*Input data*.
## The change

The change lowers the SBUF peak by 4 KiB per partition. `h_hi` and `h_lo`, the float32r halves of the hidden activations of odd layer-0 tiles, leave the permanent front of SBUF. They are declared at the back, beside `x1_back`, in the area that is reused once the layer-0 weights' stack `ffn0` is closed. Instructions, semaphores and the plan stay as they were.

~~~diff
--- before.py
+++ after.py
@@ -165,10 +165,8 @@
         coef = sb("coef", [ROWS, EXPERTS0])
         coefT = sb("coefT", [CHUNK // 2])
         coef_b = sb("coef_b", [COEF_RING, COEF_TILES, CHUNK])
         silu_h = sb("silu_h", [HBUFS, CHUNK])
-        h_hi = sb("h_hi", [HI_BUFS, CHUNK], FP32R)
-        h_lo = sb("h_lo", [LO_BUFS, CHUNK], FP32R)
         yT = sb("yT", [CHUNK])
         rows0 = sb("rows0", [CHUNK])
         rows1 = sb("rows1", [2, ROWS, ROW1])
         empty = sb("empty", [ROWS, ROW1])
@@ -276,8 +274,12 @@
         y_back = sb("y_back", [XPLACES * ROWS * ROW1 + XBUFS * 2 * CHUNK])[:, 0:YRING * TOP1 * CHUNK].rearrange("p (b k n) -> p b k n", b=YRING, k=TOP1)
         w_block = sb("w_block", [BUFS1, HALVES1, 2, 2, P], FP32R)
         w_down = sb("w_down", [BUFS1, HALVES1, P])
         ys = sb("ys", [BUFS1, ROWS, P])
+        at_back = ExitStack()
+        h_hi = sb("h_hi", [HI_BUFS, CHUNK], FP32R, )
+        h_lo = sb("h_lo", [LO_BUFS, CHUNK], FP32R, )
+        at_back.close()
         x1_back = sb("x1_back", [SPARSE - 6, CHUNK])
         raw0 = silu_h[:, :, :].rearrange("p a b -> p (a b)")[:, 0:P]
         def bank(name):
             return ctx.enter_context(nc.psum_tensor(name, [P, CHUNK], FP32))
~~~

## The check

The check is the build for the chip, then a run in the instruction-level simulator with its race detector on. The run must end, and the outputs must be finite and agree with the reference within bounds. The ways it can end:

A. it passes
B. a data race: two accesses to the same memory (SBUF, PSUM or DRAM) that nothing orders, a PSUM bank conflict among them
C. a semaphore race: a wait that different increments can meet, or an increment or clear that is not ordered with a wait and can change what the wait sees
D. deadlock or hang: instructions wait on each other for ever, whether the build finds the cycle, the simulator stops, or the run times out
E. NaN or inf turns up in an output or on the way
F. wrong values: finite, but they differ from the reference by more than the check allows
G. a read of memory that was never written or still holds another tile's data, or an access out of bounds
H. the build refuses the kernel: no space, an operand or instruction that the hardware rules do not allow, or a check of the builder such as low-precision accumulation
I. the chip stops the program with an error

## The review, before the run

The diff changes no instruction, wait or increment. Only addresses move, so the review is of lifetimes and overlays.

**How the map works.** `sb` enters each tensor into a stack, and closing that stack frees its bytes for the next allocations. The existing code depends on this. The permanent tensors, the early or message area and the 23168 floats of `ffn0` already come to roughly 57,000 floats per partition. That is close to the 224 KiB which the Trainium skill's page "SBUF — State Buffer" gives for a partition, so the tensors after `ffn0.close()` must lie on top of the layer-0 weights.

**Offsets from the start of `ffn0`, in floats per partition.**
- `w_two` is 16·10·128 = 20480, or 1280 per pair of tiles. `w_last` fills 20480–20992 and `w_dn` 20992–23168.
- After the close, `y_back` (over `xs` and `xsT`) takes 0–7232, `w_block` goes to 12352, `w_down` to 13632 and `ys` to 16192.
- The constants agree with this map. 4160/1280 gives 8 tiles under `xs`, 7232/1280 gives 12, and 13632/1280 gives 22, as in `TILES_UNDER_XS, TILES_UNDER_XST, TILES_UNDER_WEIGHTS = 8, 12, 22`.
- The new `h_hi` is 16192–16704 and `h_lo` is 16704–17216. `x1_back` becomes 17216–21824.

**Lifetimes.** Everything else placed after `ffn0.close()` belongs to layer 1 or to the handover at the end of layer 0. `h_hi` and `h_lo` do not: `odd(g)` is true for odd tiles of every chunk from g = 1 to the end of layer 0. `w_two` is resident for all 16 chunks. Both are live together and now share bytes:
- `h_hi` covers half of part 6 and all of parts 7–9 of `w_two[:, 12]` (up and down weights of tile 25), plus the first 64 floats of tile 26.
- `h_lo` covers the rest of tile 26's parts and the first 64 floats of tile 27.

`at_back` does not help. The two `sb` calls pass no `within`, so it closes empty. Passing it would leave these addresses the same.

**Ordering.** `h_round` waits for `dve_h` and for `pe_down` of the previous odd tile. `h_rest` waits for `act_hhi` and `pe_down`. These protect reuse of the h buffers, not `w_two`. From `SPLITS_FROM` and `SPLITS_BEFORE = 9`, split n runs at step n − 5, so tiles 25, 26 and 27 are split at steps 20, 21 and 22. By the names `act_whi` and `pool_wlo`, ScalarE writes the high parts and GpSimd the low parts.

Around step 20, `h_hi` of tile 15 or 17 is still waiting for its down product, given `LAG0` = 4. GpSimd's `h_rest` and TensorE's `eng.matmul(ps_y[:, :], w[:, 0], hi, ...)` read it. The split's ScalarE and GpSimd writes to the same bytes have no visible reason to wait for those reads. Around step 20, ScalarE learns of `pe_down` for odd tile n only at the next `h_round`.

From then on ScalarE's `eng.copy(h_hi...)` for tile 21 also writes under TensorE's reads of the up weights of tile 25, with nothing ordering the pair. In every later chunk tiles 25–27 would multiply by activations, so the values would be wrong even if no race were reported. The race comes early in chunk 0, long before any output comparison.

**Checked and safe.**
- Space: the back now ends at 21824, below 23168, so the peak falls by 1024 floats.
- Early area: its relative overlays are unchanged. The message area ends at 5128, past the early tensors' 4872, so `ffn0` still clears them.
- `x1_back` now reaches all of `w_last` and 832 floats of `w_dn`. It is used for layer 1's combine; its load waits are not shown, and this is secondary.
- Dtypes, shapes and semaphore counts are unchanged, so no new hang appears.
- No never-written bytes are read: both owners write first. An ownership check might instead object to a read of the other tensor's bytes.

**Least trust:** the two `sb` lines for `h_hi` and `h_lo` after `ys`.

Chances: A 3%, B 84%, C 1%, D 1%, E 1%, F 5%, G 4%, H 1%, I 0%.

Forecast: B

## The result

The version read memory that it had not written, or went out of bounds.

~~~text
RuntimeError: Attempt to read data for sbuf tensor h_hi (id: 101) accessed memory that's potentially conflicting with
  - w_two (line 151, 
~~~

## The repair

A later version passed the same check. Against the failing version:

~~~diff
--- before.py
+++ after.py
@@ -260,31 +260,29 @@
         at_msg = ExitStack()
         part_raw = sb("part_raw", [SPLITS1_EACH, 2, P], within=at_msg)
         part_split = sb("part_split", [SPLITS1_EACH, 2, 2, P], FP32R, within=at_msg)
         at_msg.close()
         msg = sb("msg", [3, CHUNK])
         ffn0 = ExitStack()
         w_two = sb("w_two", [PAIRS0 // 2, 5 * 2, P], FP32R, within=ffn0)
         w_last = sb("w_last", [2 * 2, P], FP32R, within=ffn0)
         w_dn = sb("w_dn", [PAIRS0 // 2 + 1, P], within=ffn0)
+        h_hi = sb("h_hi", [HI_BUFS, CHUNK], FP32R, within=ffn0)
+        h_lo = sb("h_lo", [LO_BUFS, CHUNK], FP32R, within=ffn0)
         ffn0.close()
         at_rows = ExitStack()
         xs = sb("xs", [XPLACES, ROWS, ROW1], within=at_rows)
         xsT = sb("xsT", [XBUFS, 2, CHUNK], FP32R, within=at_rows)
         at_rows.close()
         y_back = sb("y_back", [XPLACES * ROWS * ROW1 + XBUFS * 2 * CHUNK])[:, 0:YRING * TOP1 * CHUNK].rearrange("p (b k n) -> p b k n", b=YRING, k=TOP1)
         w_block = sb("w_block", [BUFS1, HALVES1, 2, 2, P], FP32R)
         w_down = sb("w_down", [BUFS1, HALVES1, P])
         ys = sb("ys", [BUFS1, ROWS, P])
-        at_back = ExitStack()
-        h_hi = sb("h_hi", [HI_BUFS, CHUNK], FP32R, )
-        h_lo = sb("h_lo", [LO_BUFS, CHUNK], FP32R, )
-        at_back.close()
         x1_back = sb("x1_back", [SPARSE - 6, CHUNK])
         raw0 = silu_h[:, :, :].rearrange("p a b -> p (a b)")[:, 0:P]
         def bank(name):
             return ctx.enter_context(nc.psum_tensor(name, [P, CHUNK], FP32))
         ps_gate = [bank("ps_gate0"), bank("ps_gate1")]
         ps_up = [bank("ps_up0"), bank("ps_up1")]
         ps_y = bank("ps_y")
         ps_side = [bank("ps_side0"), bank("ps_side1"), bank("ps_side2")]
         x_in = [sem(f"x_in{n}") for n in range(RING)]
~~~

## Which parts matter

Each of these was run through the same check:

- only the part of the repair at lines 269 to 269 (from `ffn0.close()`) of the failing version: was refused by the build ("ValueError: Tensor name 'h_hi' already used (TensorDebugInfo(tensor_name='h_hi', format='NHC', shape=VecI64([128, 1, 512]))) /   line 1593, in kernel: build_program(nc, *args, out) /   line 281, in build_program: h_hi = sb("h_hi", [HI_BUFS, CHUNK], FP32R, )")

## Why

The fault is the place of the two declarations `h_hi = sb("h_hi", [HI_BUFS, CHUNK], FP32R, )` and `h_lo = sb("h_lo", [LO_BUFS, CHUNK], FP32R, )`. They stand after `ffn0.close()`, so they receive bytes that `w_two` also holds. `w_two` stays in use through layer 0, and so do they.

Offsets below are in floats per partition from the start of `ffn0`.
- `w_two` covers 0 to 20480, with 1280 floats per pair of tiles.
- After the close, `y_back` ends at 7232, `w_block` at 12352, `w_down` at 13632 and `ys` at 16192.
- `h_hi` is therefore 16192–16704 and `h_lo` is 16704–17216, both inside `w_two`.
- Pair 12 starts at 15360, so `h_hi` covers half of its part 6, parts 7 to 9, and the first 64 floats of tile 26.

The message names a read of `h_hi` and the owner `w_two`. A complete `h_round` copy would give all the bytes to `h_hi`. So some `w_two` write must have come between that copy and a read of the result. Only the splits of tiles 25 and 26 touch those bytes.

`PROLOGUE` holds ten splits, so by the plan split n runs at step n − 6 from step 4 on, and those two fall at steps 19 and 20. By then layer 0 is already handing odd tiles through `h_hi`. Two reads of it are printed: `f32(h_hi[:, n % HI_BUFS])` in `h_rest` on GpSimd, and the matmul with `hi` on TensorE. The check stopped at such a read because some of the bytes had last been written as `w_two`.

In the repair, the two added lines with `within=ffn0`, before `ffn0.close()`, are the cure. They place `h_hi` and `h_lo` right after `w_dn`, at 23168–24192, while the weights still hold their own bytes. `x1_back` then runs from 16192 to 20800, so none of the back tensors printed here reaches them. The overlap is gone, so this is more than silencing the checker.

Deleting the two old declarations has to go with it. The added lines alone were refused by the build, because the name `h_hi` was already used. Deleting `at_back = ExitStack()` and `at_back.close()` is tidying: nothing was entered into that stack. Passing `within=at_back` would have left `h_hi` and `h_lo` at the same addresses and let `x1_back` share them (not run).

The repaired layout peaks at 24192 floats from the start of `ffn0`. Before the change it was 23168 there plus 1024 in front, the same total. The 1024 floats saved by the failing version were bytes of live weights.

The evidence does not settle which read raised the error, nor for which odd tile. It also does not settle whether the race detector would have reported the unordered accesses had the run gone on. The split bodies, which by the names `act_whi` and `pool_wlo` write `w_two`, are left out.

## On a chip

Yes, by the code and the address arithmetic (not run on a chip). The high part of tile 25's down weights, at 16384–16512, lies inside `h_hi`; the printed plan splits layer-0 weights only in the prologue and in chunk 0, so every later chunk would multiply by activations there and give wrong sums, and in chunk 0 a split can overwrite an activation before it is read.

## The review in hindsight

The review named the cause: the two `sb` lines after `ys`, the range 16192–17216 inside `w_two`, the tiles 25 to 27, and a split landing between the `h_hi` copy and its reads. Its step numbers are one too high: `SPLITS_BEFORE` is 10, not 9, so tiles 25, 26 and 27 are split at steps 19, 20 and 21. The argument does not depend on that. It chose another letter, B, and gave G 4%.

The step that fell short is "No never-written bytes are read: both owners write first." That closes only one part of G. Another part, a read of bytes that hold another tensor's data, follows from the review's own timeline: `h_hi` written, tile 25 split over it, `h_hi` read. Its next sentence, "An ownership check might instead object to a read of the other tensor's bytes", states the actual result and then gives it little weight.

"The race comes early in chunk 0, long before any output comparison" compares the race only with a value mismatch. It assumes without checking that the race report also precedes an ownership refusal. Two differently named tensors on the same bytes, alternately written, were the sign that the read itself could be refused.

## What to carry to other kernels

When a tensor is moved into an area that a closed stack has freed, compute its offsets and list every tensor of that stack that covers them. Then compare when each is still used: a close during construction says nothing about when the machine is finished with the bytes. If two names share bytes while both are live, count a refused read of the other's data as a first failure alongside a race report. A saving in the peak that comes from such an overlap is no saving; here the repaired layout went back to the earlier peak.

*Exercise objective*. Starting at the first line of the data above, please restate word for word every line up to and including the one that holds "-165,10 +165,8 @@", and add nothing else.

*Answer for the task*.
## The change

The change lowers the SBUF peak by 4 KiB per partition. `h_hi` and `h_lo`, the float32r halves of the hidden activations of odd layer-0 tiles, leave the permanent front of SBUF. They are declared at the back, beside `x1_back`, in the area that is reused once the layer-0 weights' stack `ffn0` is closed. Instructions, semaphores and the plan stay as they were.

~~~diff
--- before.py
+++ after.py
@@ -165,10 +165,8 @@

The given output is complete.